At the conclusion of each day, Eucharistic concelebrations presided over by S. Em. Card. Marcello Semeraro, Prefect of the Dicastery for the Causes of Saints, by S. E. Msgr. Rino Fisichella, Pro-Prefect of the Section for Fundamental Questions of Evangelization in the World, and by S. Em. Card. Mario Grech, Secretary General of the Secretariat of the Synod of Bishops.
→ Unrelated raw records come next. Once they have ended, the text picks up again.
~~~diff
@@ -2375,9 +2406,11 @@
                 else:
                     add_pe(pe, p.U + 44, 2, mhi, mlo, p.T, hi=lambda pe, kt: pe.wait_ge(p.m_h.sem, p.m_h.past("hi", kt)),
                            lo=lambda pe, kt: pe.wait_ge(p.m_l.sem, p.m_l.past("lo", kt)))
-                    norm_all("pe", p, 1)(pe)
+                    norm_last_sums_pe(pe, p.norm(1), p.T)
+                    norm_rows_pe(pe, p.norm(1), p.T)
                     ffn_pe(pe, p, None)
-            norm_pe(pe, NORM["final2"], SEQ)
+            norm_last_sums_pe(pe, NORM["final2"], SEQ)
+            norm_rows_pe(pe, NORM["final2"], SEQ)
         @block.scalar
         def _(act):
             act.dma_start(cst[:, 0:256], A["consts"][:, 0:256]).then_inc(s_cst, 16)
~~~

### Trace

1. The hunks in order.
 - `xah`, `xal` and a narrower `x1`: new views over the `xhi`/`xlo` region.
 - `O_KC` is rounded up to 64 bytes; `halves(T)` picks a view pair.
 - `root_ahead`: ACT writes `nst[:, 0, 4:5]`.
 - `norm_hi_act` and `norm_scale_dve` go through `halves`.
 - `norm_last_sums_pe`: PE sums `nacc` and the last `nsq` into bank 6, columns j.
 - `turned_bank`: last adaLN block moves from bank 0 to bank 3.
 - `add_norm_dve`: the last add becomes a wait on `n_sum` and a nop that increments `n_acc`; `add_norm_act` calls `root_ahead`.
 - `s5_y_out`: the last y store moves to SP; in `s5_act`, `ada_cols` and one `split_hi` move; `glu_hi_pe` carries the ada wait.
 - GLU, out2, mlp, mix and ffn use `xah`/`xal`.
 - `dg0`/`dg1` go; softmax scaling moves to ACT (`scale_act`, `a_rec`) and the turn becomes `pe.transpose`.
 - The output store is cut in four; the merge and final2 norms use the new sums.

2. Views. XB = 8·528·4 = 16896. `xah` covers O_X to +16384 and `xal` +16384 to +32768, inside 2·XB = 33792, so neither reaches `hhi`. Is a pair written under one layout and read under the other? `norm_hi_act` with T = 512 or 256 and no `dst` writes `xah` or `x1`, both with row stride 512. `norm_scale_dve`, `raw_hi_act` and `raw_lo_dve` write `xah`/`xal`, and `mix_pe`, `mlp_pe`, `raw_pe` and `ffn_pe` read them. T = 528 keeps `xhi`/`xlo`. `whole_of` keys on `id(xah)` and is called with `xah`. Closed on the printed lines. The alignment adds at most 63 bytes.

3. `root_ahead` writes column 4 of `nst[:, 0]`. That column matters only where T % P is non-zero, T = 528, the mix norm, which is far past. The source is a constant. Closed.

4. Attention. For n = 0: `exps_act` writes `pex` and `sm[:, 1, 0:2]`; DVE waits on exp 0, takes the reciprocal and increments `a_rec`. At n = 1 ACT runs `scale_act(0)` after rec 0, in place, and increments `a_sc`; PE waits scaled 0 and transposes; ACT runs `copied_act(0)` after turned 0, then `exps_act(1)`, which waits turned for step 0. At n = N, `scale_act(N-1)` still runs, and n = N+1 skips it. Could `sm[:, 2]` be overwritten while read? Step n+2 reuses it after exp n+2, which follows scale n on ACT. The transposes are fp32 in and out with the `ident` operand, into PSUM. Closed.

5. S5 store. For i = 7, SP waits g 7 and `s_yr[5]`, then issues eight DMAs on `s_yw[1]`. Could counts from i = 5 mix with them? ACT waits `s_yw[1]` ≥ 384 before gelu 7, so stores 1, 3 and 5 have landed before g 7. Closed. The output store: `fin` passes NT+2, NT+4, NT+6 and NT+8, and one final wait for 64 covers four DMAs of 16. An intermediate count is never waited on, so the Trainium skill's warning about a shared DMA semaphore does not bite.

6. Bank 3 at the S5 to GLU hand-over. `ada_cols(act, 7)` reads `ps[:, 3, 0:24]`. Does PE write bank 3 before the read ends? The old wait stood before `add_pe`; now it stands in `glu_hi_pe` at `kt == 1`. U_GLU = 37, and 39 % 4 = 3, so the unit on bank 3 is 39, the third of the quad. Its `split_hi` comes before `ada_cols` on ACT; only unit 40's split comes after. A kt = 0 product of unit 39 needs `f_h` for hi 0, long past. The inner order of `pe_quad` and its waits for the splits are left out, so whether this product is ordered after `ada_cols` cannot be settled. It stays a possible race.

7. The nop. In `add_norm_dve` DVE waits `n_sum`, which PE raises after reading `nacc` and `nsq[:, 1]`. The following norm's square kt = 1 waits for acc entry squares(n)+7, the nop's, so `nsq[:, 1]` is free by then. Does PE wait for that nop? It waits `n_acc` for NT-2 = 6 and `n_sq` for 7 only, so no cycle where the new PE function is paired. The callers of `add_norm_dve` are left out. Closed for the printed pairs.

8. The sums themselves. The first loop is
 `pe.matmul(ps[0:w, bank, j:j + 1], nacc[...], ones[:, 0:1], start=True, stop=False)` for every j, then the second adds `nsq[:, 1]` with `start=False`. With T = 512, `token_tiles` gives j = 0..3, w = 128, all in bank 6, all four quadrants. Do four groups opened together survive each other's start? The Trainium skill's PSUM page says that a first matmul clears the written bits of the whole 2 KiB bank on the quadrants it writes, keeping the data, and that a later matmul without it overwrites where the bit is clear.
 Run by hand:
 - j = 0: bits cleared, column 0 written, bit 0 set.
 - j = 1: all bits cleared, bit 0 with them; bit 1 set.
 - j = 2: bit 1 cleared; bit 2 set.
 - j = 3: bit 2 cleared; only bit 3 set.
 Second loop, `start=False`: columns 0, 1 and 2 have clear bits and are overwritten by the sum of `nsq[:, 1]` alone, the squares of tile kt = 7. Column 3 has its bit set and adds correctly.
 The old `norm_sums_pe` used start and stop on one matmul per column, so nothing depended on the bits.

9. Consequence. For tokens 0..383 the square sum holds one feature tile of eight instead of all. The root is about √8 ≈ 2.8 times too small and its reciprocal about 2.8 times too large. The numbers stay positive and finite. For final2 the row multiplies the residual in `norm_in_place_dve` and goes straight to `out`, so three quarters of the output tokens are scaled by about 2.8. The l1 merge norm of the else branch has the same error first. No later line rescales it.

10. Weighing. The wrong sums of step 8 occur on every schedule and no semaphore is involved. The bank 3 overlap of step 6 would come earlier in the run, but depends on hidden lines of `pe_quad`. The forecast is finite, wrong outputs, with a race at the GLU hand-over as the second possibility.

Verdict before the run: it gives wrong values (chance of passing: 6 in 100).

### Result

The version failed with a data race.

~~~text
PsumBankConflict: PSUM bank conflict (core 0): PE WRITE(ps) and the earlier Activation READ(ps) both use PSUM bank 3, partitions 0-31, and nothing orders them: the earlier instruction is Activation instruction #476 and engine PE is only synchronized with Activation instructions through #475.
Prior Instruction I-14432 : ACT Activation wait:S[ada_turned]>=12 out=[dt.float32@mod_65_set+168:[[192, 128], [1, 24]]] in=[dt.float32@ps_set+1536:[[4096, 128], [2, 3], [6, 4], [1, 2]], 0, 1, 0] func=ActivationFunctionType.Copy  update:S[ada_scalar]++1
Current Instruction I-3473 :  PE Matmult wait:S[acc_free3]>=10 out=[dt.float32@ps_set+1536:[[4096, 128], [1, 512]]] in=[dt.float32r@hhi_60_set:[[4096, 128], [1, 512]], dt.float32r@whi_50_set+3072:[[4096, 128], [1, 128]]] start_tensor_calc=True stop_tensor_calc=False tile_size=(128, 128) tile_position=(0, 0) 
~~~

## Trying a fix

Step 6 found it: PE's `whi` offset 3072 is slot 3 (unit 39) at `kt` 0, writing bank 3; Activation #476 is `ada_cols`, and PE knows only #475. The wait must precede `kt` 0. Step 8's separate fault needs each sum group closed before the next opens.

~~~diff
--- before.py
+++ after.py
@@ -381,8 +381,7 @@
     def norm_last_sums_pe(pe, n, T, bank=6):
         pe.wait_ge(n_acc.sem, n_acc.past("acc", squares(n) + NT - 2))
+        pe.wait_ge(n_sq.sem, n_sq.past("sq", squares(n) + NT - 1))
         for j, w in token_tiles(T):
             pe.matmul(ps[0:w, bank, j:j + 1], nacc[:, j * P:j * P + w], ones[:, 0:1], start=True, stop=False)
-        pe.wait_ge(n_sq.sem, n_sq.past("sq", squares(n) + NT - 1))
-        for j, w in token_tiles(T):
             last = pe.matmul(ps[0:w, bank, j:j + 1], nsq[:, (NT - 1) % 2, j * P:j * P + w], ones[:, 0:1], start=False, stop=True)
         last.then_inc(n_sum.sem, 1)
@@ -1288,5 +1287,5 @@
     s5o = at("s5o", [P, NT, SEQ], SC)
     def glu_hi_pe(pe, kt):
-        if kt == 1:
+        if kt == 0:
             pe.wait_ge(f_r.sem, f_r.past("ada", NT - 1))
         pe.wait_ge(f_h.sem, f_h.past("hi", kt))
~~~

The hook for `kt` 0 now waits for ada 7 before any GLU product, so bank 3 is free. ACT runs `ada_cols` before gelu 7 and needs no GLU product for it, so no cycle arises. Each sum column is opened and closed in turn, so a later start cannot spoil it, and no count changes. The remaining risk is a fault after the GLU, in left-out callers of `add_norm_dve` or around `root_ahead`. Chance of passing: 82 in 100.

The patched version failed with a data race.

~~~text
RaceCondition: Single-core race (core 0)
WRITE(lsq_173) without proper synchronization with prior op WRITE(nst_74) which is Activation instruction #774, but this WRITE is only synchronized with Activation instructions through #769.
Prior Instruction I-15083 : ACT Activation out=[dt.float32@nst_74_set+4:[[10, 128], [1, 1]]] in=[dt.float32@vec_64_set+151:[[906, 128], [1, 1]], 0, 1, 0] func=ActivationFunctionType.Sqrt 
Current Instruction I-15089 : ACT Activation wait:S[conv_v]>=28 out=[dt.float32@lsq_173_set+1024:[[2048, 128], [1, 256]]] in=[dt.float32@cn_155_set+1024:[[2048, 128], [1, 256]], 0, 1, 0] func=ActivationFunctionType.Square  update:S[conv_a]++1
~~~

At the end of the four days S. E. Msgr. Claudio Giuliodori, General Ecclesiastical Assistant of the Università Cattolica and President of the Bishops Commission for Catholic Education, Schools and Universities, delivered the conclusions of the seminar: “During these four days,” the bishop said, “we shared a very intense program, addressing issues that contribute to the growth of each of us and the entire university community. We have developed an intense inter- and transdisciplinary dialogue addressing knowledge that, with the help of theology and ethics, becomes living wisdom and a guarantee of growth for each person and for society as a whole. Hope is a living memory of the future, and the future is not uncertainty, but expectation of a fulfilment already in being and at the same time in becoming: in this perspective, as the Athenaeum of Italian Catholics, we are called to participate in the jubilee event in order to go even deeper into the dynamisms of both the ecclesial community and social reality. The world faces continuous and difficult challenges, but it continues to be generative precisely because of the hope that for us is certain and firmly rooted in Christ, as St. Paul states in his letter to the Romans (cf. 8:22-25).”